REUTERS | Fabrizio Bensch

How to start a project

There is nothing more exciting for a lawyer than the first meeting on a new project.  Cynics would say that it’s all “downhill” from that point on, or “uphill” if you prefer the (more topical) cycling metaphor. But let’s stick with the positive. The enjoyment is twofold:

  • The pleasure of winning or being entrusted with a new piece of work.
  • A chance to start with a (relatively) blank piece of paper and come up with your most impressive, brilliant and (of course) wholly practical ideas.

But before we let the imagination run wild, there are a few slightly mundane things to deal with at the beginning of a project.

If you are going to be creative (or even eccentric), the best way to do it is to base your individuality on a solid structure. It has been said by many (especially those in the business) that the reason Danny Boyle’s opening ceremony for the London 2012 Olympics was so incredibly successful (and well received) was that its stunning creativity was presented in a practical way that was thoroughly planned and superbly well organised. Just like your projects!

So here is a selection of topics to consider for your first meeting.

What’s in a name?

What is the “given” name of the project for use in marketing, correspondence, documentation front-sheets etc?  Are there any sub-projects or related projects?  According to the Software Sustainability Institute:

“There is a tendency to use acronyms… which is a great way of compressing lengthy names. There is little point… in torturing the English language into an acronym just because you want to use a particular name. If you want to call your firework simulator BANG, there’s no need to say it stands for Big flAshy firework Noise Generator. Just call the project BANG… Remember also that acronyms need to be written as well as spoken, and the more torturous the acronym, the more likely it will be spelt incorrectly by users…”

What is the project?

You will also need a general description of the project for use in various communications and, importantly, in contract recitals. Bear in mind that recitals can be very useful (or dangerous) tools for interpreting a contract in the case of ambiguity in the operative text. There is even a concept of “estoppel by recital”, which can prevent parties to a contract from denying the truth of something stated in a recital, for example that they are an expert in a particular field.

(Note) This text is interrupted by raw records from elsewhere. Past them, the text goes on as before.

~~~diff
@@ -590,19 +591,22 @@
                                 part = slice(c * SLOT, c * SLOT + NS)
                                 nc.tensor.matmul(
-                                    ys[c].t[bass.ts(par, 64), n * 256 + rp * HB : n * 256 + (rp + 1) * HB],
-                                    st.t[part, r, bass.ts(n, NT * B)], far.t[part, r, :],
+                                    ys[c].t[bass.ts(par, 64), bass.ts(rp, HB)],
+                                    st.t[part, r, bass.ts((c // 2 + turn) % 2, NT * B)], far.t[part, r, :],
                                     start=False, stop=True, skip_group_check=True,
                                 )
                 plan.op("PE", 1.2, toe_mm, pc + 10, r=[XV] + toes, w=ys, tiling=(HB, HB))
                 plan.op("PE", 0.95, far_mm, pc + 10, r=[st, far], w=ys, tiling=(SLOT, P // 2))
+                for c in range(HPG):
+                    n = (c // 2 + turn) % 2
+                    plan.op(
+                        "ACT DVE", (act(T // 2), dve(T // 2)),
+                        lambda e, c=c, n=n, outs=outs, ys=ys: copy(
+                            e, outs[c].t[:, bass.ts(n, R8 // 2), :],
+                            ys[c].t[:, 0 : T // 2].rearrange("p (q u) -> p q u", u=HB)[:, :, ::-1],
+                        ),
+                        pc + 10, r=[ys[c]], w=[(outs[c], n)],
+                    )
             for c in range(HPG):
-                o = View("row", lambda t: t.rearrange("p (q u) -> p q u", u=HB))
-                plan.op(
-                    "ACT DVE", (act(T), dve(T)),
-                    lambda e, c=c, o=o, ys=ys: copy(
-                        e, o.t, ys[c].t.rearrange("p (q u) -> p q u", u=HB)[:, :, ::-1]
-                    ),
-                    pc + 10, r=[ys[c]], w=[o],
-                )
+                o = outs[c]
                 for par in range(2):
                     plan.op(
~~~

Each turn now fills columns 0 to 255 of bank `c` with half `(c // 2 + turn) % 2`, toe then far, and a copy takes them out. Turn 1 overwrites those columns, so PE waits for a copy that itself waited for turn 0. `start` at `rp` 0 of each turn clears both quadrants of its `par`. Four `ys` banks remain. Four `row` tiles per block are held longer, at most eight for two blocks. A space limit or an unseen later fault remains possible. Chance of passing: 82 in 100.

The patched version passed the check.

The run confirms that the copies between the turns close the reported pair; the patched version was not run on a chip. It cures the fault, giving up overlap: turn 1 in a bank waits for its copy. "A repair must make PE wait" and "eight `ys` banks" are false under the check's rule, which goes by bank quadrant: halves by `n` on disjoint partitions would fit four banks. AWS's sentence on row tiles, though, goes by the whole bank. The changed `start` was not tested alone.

A sophistication of this topic is to ascertain the project objectives.  Examples might include:

  • Financial investment (for example, purchase, redevelopment, letting and resale of commercial property).
  • New business or new venture (for example, construction of a factory for a new product line).
  • Flagship project, such as a new concert hall.

Ask yourself:

  • What would constitute a successful project as far as your client is concerned?
  • What does the client consider to be the major risks (political, legal, technical and commercial) in relation to the project?

You will need to align the contract strategy to your client’s needs. For example, if the project is the construction of a new concert hall which is to be “the envy of the world”, it might not be too clever to issue a vague outline specification and engage the lowest bidder on a single design and build contract.

Project documents

Start thinking about project documents and how they are going to be created, completed, used and filed by all of the parties. Good organisation starts from the very beginning.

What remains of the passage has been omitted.